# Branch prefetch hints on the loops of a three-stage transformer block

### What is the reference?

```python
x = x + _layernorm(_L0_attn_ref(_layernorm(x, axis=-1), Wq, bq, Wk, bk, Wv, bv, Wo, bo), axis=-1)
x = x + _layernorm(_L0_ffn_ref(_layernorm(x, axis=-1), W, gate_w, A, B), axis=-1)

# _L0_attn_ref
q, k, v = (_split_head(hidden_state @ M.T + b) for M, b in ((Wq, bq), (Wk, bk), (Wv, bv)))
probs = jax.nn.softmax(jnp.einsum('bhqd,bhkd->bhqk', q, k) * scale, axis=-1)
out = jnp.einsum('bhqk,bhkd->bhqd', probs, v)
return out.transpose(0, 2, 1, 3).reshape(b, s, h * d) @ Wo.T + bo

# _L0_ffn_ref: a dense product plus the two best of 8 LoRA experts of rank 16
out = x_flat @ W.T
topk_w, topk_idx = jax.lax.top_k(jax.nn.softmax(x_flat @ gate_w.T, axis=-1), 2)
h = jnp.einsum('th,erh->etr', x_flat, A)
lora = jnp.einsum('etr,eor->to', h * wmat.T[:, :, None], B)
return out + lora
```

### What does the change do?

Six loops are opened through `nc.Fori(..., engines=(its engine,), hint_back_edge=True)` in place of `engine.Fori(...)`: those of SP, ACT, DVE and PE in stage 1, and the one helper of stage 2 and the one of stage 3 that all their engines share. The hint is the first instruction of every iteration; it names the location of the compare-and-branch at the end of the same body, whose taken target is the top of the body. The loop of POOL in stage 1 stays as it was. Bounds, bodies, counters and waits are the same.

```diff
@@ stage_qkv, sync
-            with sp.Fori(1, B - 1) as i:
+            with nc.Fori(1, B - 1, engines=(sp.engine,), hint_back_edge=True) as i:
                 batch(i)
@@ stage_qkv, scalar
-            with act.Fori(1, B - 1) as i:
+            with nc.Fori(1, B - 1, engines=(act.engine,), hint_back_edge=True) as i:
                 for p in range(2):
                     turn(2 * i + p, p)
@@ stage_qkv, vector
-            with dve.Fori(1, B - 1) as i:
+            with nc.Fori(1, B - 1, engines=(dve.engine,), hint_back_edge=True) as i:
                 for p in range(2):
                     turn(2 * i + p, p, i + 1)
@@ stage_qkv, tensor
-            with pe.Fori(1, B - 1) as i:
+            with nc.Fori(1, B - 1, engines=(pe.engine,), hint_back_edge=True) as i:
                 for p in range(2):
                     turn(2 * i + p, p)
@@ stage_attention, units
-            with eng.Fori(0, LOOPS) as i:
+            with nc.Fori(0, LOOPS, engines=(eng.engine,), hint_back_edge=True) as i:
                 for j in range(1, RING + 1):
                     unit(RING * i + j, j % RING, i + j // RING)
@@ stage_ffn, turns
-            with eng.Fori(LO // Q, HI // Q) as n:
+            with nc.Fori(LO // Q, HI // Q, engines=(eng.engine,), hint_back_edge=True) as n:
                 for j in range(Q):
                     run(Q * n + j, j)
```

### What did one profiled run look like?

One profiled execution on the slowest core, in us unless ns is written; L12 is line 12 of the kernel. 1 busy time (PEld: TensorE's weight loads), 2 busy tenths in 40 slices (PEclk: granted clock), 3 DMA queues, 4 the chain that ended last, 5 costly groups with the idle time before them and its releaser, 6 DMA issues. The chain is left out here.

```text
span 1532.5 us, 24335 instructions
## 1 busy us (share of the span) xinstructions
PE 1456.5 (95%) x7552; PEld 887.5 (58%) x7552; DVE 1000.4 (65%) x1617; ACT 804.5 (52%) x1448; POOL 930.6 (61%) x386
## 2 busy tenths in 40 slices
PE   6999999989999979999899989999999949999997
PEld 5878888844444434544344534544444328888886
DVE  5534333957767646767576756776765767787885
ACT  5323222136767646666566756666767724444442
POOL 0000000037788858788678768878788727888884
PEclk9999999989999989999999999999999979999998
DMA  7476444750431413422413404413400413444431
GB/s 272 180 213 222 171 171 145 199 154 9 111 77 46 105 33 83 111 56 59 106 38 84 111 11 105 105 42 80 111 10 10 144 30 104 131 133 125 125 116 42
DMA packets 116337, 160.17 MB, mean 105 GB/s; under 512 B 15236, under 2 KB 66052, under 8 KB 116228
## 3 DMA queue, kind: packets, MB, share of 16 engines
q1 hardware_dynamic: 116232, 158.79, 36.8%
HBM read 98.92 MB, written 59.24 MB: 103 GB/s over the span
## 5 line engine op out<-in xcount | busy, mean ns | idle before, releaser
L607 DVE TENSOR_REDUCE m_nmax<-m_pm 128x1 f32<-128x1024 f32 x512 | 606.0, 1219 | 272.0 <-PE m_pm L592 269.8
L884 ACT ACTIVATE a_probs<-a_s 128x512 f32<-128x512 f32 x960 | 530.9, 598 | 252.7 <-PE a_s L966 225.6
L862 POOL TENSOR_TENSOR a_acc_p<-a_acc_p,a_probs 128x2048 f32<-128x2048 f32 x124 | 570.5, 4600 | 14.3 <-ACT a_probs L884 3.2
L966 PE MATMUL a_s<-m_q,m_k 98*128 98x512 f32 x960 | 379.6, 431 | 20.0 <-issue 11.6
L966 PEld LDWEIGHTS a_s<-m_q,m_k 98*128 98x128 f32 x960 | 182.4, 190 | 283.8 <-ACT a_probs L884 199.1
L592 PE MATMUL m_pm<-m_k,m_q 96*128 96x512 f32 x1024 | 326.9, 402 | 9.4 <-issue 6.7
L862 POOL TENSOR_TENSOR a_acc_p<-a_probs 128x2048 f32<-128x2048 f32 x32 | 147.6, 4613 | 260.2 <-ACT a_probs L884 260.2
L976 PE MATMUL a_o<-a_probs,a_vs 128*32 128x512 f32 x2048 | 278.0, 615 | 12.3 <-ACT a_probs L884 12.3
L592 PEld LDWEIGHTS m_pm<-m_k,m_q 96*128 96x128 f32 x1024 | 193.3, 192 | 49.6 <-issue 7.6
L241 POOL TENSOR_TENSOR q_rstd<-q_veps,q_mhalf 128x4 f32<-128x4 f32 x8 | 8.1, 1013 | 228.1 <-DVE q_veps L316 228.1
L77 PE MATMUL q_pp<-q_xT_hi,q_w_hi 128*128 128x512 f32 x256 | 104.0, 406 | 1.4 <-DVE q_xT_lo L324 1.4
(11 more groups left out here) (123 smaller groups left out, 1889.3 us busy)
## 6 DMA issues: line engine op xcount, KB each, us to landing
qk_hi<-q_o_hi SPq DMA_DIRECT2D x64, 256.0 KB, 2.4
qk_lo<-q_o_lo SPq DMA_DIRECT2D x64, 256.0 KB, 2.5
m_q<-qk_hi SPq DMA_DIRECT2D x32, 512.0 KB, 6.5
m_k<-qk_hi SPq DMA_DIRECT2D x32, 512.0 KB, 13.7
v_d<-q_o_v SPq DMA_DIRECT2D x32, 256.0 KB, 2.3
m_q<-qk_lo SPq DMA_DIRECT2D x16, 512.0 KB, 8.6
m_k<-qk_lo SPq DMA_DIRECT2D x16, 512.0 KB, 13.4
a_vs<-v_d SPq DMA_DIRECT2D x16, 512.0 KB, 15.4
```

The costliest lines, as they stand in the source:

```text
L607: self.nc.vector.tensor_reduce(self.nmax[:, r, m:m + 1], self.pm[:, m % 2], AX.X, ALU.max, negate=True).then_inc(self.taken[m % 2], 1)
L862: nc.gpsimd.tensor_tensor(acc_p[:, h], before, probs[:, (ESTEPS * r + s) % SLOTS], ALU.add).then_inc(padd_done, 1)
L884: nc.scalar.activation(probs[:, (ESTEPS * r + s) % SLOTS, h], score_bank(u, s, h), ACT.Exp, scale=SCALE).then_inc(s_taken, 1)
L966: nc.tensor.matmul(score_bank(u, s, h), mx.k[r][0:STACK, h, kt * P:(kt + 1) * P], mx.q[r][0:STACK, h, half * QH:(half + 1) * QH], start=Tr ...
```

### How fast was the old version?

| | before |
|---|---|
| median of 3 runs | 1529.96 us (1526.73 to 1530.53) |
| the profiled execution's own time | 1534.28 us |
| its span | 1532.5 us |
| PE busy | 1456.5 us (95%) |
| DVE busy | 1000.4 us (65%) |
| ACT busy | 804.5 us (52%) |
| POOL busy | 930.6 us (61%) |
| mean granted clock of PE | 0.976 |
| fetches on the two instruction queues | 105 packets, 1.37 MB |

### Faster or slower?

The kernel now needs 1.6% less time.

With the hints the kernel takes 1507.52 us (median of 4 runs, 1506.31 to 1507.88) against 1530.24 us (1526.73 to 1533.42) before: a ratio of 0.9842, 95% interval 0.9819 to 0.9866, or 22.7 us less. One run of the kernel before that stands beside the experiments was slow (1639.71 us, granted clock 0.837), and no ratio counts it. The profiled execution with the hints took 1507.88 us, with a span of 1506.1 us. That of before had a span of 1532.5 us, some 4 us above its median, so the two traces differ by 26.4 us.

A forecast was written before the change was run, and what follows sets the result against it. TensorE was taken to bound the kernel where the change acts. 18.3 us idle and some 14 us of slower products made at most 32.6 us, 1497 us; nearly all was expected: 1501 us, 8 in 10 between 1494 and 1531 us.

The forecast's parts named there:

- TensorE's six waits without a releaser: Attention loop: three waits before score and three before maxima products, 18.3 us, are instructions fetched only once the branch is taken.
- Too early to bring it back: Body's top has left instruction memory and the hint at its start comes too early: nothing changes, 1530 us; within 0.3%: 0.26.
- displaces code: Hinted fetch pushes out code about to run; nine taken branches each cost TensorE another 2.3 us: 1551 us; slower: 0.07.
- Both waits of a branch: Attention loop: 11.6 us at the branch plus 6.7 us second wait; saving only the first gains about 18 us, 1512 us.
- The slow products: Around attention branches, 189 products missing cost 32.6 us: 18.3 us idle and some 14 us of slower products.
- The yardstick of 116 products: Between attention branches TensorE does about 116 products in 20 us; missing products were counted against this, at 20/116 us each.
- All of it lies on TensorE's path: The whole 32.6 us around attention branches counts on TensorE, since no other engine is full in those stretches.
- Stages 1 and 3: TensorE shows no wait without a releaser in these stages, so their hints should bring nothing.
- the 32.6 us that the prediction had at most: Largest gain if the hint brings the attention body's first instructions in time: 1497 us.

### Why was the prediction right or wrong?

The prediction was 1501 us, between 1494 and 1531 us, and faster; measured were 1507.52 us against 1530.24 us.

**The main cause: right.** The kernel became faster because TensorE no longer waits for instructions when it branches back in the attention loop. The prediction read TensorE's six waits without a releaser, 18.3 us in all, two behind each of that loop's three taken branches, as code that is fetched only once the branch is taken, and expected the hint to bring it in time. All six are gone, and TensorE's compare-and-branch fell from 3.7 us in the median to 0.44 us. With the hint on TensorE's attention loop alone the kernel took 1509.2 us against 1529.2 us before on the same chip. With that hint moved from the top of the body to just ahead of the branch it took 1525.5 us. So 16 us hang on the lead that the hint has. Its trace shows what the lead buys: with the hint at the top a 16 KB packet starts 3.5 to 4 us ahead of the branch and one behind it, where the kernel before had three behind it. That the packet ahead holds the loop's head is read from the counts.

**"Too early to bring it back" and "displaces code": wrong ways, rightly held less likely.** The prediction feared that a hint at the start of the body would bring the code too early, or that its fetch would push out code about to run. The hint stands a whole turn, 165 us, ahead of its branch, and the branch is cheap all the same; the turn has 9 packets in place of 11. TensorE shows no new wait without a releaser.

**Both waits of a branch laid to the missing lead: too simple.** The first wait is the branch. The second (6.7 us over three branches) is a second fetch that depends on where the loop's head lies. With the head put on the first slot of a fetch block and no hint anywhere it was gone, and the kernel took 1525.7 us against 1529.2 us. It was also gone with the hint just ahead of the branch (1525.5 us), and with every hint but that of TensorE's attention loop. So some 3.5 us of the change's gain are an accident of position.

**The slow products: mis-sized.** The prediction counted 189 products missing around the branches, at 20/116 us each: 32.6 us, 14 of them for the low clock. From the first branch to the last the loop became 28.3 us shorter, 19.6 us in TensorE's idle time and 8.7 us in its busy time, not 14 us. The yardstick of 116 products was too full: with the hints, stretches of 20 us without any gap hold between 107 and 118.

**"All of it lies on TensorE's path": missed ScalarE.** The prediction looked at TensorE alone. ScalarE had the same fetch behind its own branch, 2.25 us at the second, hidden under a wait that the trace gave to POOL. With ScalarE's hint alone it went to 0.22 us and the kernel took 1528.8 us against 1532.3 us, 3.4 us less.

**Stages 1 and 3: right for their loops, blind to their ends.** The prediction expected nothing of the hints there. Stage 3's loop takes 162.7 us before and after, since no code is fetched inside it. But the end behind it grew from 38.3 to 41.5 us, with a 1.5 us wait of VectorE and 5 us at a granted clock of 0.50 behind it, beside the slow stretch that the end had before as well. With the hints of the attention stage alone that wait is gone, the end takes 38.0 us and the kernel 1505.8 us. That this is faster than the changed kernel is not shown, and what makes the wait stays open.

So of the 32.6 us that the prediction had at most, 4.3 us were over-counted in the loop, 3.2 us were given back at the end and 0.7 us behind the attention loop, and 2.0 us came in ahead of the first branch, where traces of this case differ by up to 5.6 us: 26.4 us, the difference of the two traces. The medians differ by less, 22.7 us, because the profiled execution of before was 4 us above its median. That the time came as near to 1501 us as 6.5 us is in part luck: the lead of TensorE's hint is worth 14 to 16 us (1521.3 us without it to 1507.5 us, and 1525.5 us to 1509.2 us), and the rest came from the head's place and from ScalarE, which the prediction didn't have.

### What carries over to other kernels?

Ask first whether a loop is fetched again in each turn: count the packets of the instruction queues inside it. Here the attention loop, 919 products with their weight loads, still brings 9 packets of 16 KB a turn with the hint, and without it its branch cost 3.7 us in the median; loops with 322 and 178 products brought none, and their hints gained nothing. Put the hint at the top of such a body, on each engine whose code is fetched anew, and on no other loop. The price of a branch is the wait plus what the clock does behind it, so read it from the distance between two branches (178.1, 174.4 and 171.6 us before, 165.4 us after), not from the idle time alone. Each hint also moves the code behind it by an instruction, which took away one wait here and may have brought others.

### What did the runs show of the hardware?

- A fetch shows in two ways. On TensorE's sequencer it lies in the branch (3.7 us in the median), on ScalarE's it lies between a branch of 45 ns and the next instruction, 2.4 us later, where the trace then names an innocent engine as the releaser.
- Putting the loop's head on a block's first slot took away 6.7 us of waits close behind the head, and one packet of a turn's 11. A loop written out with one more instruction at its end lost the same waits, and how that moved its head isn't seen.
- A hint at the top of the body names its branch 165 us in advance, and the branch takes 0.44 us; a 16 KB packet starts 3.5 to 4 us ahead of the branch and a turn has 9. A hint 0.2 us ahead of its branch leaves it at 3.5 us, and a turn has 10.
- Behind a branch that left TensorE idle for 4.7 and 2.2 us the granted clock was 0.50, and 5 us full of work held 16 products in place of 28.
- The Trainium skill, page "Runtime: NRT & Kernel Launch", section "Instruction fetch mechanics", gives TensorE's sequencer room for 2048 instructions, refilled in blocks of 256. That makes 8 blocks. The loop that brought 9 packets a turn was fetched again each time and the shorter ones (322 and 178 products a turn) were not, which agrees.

WHAT TO WORK ON -> Look through the material above and print exactly the lines from the one containing "- A fetch shows" to the one containing "- Behind a branch", both included, and nothing more.

RESULT OF THIS TASK ->
- A fetch shows in two ways. On TensorE's sequencer it lies in the branch (3.7 us in the median), on ScalarE's it lies between a branch of 45 ns and the next instruction, 2.4 us later, where the trace then names an innocent engine as the releaser.
- Putting the loop's head on a block's first slot took away 6.7 us of waits close behind the head, and one packet of a turn's 11. A loop written out with one more instruction at its end lost the same waits, and how that moved its head isn't seen.
- A hint at the top of the body names its branch 165 us in advance, and the branch takes 0.44 us; a 16 KB packet starts 3.5 to 4 us ahead of the branch and a turn has 9. A hint 0.2 us ahead of its branch leaves it at 3.5 us, and a turn has 10.
- Behind a branch that left TensorE idle for 4.7 and 2.2 us the granted clock was 0.50, and 5 us full of work held 16 products in place of 28.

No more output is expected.